Rockies Canada: It's not all downhill schussing in the Calgary-Banff area. There's much to see and do from museums and a luxurious castle to ice walks through some of North America's most spectacular scenery.

WINTER IN THE

December 15, 1996|By Jeff Miller | Jeff Miller,SPECIAL TO THE SUN

"Tourists are like Christopher Columbus," Peter Swan said with a smile. "When they leave home, they don't know where they're going; when they get there, they don't know where they are; and when they get home, they don't know where they've been."

As a guide for White Mountain Adventures, he was leading our group of ice walkers through snow-filled Johnston Canyon between Banff and Lake Louise in Canada's Alberta province. While we enjoyed his humor, it was his understanding of the outdoors that we really appreciated.

As he led us along the bottom of the canyon and across catwalks, he pointed out numerous things we never would have seen ourselves -- from animal tracks to delicate ice crystals clinging to gray canyon walls; from geological time in multicolored rock sediment to towering waterfalls frozen on the outside while flowing on the inside.

Besides showing us how to see our surroundings in more depth, Swan was teaching us that during the winter, the Canadian Rockies offer much more than just downhill skiing thrills.

In the Calgary-Banff-Lake Louise area, nonskiers can discover an "Olympic" city, explore one of Canada's finest national parks, and experience two luxury resorts built in the days of railroad barons. Along the way is truly dramatic winter scenery, the easy canyon ice walk and four museums that give insight into the region's natural history and native cultures.

A good starting point for exploring the area is Calgary, made famous when it was host to the 1988 Winter Olympics. Today, with an updated international airport and 800,000 residents, it is the second largest city in Alberta and a popular gateway to the Rockies.

Sitting on the plains, nestled against the banks of the Bow River, Calgary's compact downtown of chrome and glass has mountains as its western backdrop. With its open, airy feel, mountain/plains setting and friendly locals, Calgary reminds many of Denver.

Even in winter, the city is outdoors-conscious. When the sun is shining, residents fill the streets. Many stretch their legs at the Eau Claire Market and riverside walk, where a footbridge leads to the meandering paths of Prince's Island Park. Others window-shop on the pedestrian Stephens Avenue Mall. For those who want a bird's-eye view, the 630-foot-high Calgary Tower offers 360-degree views.

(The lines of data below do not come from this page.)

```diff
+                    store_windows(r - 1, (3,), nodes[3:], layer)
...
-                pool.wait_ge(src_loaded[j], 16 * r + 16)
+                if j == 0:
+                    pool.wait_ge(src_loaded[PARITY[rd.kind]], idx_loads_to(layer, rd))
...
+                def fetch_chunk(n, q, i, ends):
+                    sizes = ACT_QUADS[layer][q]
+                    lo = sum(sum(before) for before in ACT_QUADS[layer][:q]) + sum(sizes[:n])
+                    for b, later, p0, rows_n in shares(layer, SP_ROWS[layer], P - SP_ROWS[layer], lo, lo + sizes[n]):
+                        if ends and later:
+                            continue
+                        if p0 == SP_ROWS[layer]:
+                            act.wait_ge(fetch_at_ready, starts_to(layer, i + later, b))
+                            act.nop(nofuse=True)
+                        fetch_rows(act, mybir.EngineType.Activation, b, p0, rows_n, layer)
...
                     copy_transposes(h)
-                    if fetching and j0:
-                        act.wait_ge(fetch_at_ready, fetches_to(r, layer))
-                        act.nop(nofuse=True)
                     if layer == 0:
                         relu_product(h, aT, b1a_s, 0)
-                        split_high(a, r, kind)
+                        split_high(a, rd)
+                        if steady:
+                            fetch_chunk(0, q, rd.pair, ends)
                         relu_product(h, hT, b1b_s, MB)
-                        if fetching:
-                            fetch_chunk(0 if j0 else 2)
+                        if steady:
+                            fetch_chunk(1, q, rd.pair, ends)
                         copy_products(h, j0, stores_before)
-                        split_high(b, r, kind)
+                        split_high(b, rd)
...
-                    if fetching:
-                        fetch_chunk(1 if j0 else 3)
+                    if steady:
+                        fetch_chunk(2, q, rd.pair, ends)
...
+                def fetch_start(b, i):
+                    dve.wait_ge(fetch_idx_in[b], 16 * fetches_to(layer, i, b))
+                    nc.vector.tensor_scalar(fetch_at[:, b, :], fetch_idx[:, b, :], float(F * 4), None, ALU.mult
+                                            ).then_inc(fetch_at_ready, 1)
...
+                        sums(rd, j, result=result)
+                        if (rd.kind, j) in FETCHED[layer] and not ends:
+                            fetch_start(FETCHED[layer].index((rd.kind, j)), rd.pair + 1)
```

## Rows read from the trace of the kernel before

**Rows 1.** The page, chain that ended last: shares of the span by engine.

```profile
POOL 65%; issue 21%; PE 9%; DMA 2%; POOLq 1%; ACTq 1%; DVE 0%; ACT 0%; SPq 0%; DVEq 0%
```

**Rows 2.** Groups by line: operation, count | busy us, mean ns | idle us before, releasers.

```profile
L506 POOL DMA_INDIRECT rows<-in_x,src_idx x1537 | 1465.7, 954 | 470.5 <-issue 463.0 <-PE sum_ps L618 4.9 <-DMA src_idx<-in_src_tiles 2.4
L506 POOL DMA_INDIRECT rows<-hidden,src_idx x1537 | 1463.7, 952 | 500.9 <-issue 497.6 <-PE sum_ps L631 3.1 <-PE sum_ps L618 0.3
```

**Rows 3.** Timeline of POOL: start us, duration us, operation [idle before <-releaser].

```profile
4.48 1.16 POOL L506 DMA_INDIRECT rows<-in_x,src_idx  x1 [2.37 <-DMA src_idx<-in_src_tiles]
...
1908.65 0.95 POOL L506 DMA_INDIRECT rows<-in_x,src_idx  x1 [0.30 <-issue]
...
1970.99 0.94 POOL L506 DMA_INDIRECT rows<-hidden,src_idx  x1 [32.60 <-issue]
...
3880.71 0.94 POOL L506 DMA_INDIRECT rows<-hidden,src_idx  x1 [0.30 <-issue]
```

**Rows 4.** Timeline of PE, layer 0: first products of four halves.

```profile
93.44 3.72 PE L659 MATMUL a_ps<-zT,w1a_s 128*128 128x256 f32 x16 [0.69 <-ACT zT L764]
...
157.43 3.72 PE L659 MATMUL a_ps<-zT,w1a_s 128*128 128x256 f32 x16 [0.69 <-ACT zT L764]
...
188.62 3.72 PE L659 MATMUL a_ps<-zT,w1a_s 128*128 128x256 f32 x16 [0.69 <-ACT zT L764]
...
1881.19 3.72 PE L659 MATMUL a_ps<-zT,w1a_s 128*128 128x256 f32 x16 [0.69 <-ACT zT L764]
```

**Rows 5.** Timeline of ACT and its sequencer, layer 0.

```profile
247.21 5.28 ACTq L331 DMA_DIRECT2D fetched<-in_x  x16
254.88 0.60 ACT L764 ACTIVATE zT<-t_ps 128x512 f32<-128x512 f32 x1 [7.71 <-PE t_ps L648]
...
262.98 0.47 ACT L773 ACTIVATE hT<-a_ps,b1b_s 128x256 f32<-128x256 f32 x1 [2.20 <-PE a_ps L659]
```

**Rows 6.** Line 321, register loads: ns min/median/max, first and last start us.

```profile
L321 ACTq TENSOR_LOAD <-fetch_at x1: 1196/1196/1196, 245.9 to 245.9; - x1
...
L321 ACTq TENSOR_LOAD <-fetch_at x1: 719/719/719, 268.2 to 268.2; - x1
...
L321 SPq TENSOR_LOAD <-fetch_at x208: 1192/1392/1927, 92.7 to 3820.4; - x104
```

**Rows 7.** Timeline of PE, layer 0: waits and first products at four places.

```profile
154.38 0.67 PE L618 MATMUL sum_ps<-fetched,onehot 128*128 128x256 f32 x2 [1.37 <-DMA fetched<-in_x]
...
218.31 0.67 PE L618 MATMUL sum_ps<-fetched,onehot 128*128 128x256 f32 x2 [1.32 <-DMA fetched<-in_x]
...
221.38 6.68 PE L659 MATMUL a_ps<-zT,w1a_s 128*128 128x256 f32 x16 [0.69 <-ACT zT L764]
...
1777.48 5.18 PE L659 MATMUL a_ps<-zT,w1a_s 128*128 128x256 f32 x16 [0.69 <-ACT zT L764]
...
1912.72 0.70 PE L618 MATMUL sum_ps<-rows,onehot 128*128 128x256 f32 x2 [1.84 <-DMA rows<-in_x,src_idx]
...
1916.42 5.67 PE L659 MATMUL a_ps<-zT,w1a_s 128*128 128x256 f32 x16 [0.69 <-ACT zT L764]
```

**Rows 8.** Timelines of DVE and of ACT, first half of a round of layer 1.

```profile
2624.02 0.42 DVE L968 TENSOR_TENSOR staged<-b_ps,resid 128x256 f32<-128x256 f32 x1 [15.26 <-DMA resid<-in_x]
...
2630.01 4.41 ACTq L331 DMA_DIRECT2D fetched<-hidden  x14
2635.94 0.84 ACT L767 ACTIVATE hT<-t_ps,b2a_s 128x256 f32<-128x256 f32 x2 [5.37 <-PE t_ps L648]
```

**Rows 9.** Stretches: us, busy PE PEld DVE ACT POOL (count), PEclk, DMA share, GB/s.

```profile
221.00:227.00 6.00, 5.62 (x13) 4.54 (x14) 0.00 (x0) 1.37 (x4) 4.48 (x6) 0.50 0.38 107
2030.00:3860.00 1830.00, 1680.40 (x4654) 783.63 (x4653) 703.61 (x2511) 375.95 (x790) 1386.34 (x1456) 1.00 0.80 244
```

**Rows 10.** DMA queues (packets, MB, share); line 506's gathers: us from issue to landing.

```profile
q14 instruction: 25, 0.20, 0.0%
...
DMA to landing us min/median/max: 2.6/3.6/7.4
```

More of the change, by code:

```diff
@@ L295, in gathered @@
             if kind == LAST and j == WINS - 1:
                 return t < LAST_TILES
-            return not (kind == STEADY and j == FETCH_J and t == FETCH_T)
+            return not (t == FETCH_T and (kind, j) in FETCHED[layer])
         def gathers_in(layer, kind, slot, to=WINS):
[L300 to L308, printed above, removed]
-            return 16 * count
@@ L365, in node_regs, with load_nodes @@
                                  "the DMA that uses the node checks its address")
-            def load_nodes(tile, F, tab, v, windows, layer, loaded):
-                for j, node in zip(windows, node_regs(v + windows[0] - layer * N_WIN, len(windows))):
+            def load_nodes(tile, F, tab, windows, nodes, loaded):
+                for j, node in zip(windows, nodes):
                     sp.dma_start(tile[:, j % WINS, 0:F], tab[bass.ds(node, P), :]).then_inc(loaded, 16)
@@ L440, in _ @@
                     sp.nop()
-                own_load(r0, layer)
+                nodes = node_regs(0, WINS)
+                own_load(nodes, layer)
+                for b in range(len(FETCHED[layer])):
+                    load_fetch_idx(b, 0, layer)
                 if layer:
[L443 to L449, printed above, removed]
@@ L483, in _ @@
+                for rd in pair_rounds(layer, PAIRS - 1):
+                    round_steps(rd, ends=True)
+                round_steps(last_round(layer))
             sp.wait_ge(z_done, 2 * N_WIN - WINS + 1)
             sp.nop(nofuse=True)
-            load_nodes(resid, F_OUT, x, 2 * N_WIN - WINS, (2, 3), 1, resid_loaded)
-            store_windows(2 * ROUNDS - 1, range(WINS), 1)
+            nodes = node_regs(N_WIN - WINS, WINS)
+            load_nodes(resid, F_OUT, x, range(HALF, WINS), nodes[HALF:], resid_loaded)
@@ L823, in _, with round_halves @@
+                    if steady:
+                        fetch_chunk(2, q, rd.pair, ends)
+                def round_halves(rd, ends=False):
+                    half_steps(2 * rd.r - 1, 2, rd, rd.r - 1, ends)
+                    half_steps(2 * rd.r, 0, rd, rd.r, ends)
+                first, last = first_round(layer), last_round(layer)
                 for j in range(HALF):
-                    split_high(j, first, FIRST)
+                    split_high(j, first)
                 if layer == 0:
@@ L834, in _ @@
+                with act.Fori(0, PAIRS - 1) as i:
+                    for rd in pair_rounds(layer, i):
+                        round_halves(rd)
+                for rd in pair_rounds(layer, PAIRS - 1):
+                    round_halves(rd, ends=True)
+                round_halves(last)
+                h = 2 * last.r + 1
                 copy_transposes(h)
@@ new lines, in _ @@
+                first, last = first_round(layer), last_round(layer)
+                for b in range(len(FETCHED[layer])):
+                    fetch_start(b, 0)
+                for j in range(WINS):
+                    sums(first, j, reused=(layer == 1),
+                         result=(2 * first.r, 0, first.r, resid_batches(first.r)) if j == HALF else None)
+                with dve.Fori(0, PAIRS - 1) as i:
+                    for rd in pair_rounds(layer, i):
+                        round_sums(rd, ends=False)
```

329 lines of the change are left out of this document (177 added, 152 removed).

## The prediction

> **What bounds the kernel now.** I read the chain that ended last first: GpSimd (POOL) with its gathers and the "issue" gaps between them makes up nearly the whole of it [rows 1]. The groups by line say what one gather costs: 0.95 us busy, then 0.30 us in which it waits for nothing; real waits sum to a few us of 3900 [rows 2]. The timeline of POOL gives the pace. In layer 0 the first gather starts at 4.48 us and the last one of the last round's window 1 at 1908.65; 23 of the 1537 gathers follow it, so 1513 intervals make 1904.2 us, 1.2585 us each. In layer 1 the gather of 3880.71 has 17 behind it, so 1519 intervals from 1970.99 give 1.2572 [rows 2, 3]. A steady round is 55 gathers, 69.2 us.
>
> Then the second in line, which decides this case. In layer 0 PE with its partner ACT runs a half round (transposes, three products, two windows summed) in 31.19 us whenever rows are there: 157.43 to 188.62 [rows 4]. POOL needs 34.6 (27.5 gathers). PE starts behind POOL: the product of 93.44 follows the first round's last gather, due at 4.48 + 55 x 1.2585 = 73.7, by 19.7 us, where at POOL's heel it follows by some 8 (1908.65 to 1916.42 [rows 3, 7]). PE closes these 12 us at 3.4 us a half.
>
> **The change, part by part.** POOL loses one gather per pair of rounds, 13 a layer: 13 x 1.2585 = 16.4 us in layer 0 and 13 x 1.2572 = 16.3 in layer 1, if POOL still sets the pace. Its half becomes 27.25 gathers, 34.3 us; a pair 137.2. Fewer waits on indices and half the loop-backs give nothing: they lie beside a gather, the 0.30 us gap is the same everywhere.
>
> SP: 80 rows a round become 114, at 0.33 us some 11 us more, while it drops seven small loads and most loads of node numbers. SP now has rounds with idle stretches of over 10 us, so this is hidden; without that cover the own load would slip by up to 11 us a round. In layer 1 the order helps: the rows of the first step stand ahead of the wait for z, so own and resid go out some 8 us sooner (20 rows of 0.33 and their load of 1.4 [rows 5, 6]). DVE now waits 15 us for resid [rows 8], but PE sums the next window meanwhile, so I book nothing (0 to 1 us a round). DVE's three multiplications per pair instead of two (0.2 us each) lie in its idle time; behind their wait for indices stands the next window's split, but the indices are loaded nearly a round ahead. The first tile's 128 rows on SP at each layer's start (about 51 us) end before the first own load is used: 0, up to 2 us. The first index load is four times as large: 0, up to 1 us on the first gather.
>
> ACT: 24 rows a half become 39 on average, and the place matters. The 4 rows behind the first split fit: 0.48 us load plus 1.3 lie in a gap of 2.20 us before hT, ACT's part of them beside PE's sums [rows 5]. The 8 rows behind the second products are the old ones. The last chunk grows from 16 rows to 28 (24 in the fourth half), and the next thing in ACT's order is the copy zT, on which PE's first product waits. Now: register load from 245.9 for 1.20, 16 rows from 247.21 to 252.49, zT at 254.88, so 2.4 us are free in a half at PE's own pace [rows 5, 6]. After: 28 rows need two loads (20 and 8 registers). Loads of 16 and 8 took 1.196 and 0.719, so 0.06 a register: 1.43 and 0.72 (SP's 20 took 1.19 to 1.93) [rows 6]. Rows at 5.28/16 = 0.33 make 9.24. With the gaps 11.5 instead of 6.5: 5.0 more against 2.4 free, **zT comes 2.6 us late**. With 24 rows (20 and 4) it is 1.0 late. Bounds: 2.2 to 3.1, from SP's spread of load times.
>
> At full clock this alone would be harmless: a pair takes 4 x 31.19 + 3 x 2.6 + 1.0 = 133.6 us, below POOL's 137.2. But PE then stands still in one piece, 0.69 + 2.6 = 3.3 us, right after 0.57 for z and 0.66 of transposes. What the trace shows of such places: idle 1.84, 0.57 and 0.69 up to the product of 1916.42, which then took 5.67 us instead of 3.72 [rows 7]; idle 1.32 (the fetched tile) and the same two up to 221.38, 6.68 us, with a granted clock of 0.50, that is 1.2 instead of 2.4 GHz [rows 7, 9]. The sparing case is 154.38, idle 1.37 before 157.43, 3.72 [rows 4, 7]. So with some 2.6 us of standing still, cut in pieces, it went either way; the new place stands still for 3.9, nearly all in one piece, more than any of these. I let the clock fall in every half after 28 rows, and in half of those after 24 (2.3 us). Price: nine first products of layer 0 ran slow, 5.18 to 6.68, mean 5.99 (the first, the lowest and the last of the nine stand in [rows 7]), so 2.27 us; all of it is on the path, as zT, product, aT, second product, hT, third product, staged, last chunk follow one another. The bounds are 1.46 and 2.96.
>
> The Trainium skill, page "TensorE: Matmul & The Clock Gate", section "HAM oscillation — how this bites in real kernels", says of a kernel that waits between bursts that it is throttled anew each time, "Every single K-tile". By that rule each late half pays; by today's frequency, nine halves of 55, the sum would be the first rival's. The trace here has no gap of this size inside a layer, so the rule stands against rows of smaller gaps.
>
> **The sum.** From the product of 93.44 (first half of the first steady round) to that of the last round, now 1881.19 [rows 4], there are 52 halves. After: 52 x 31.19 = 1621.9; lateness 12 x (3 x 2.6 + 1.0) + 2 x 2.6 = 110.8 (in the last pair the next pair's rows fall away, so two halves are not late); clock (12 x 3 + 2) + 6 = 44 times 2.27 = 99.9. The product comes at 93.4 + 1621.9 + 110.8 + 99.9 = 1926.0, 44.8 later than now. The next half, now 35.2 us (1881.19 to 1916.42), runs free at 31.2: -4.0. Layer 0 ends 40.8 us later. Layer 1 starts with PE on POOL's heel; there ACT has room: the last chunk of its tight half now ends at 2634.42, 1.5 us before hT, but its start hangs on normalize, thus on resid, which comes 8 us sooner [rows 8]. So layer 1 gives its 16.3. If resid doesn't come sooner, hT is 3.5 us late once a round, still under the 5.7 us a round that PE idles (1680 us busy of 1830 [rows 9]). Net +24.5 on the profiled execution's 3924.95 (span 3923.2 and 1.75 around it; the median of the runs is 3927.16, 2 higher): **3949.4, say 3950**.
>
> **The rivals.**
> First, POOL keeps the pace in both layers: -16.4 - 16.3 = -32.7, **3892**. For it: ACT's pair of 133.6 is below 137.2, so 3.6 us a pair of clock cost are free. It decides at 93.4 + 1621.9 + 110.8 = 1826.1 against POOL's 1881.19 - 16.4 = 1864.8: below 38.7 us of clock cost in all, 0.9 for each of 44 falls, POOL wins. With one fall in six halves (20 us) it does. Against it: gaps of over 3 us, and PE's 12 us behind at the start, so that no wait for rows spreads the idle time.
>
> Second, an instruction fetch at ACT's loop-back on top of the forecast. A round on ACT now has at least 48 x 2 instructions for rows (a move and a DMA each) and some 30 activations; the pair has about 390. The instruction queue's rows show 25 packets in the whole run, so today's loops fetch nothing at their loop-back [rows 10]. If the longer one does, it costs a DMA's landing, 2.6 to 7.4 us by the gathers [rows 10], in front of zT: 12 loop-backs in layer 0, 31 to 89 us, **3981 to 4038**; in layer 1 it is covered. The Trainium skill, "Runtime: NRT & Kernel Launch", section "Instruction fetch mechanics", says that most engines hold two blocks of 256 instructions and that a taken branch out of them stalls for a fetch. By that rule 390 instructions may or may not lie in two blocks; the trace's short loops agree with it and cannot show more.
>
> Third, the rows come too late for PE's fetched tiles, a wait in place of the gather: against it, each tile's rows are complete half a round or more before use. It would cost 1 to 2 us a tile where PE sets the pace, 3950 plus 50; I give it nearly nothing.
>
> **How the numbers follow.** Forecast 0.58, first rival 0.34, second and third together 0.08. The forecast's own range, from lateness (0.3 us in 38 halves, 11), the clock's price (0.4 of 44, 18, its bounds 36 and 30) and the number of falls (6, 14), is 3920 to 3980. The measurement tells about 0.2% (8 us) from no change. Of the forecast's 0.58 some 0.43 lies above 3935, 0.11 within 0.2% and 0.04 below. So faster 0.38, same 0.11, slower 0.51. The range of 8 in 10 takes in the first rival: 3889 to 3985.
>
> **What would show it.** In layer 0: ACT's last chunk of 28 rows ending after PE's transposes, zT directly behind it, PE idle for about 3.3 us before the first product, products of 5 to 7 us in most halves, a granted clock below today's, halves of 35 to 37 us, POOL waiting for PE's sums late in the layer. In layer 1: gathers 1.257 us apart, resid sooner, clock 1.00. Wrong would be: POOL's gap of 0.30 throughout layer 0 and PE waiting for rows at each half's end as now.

A definite stop for anyone visiting Calgary is the Glenbow Museum and Art Gallery. The founder, Eric Harvie, made a fortune during oil's heydays and used much of it to collect items from around the world. A man of broad interests -- and straightforward tongue -- he reportedly told his staff: "Go out and collect like a bunch of drunken sailors!" The result is a vast and fascinating museum that sprawls over four floors and includes everything from African drums to modern-day baseball caps, suits of armor to covered wagons.

A First Nations Advisory Council helps the museum with its extensive First Nations collection (words like "Indian" and "tribe" are no longer used). Exhibits include a mid-1800s Blackfoot bison "story robe" that depicts battles and hunts through extensive drawings on the skin.

A two-story tepee from the same time shows how well-designed they were. A comb of buffalo hide reflects how each kill was used fully.

The original landscape

For thousands of years, members of the Blackfoot, Sarcee and Stoney nations roamed the region, from the plains to deep within the Rockies. To see the landscape as they saw it takes only a short drive from Calgary into Banff National Park, where much of the wilderness has been preserved.

Banff National Park, established in 1885, was Canada's first national park and is today its most popular, attracting more than 3 million visitors a year. Covering 2,656 square miles, the park contains 25 peaks that soar higher than 9,900 feet. More than 750 miles of trails pass by glacial-cold lakes, natural hot springs, fast-moving rivers and peaceful valleys.

Towering above it all are huge saw-toothed mountains, skirted by alpine forests. The granite peaks look freshly cleaved as they rip jagged lines out of cobalt-blue skies. Lodgepole pines are etched against whipped-cream drifts. Clear mountain air adds a crispness and clarity to every scene.

Near the middle of the park, and only 75 miles northwest of Calgary, is the bustling resort town of Banff. On one end of its main street is towering Mount Rundle, and on the other a bridge over the Bow River. Tourist shops, cafes and eateries fill the two-story buildings that line the street.

For its small size, Banff has a surprising amount of interesting museums. Right on main street, a doorway marks the entrance to the free, privately owned Natural History Museum. Creative displays include a mining tunnel, dinosaur dig and an 8-foot-tall rendition of Sasquatch (Big Foot).